Here is a very small experiment. It’s not meant to humiliate; it’s meant to reveal. Imagine you’re at a table in a different country. You are the foreigner. Your accent is wrong. Your childhood stories are different. Someone smiles and starts describing your faith in that light, joking way. They don’t scream. They don’t hate you. They just reduce what you love to something quaint and silly. “Come on. You don’t really believe that, do you? You people have these rituals and rules and special words.”

What do you feel? Not what you think. What you feel.

Most people feel a tightening. A mild heat. A desire to correct. A sudden seriousness. Because they know something important has been mishandled.

That tightening is useful data.

Because it means you already understand the moral problem with this kind of mockery. You just understand it best when it is aimed at you.
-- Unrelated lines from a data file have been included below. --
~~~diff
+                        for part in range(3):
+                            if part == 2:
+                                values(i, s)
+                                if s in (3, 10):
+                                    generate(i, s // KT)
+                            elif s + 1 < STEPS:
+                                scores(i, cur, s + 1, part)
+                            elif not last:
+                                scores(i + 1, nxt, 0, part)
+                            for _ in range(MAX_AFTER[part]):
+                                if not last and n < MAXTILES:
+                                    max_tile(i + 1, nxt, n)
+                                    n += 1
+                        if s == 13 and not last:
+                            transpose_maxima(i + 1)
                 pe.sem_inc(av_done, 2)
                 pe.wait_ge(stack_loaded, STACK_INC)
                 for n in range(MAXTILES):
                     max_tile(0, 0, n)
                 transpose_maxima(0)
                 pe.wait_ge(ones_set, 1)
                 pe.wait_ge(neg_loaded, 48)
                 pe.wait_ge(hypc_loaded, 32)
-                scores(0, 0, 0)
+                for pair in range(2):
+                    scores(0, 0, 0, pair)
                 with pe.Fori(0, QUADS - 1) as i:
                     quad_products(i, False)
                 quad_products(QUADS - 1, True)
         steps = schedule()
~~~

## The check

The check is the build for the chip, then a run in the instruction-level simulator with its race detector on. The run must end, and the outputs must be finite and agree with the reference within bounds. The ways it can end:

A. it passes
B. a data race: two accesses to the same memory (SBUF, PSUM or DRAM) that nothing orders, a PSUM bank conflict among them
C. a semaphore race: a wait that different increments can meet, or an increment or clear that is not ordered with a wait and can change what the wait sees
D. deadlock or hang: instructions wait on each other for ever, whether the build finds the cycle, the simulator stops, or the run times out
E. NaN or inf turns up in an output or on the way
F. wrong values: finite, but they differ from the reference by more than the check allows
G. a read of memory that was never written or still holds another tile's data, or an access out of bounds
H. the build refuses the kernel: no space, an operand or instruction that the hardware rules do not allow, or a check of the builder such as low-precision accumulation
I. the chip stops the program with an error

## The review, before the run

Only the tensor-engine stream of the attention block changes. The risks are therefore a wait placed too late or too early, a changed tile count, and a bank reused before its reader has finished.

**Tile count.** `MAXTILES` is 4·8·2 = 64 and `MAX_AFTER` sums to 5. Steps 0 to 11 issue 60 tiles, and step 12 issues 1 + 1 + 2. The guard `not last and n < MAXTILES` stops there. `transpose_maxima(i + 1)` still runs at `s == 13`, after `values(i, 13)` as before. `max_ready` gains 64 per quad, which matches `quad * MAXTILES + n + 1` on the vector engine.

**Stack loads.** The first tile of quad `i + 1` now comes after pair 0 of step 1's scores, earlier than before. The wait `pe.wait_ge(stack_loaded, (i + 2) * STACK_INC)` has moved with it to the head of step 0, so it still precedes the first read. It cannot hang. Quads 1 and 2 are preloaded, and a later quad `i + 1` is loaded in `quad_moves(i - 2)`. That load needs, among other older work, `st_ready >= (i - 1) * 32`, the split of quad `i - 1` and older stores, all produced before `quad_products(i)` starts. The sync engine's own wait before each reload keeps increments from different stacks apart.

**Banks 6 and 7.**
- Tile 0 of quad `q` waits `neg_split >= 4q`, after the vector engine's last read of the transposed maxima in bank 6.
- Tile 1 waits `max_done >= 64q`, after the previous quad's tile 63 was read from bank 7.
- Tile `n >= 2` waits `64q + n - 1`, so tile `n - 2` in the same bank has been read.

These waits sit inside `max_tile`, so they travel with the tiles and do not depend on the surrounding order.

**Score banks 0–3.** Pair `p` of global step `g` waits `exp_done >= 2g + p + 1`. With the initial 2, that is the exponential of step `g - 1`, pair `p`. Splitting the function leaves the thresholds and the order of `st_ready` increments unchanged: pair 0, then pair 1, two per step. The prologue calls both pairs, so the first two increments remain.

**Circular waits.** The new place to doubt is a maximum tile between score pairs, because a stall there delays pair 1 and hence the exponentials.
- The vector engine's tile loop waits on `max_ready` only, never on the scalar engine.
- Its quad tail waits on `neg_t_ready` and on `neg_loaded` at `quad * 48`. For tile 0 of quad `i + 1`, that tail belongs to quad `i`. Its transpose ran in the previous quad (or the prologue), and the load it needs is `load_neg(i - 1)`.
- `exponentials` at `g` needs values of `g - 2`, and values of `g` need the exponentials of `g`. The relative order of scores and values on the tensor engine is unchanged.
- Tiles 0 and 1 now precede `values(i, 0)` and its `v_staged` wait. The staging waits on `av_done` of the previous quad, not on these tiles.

Now, if you want to be a person with a spine—religious or not—there is a simple discipline: don’t use contempt as a shortcut around thought. Contempt saves time. It also makes you easier to steer. Once you’ve learned to laugh at “their” strange rules, it becomes easier for someone to tell you which groups deserve laughter next. That is how people get recruited into ugly things while believing they’re just being “realistic.”

So maybe the real question is not “which religion is right” in the abstract. That’s a big question and people can hide inside it forever. Maybe the more practical question is: what kind of mind are you training?

A mind that seeks truth usually changes its standards slowly and applies them symmetrically. A mind that seeks comfort changes its standards instantly and applies them only outward.

And here’s the uncomfortable part—still said quietly: if your faith is strong, it does not need you to make other humans smaller. If your faith is true, it does not need jokes as bodyguards.

You can believe deeply and still be fair. You can believe deeply and still admit what history does to institutions. You can believe deeply and still recognise that every religion, including yours, contains both yearning and politics, both beauty and bargaining.

Or you can take the faster path: laugh at others, keep your certainty intact, and never test the mechanism that produced it.

That path feels easy. It also comes with a cost: you never find out whether what you believe is true, or just familiar.

If you want one small act of freedom—no dramatic rebellion, no theatre—just one small act: before you dismiss someone else’s faith, translate your criticism into your own tradition’s language. If the criticism still holds, keep it. If it doesn’t, you’ve learned something important about your standards.

And if you feel, even for half a second, that tiny discomfort—good. Not guilt. Discomfort. That’s the mind waking up.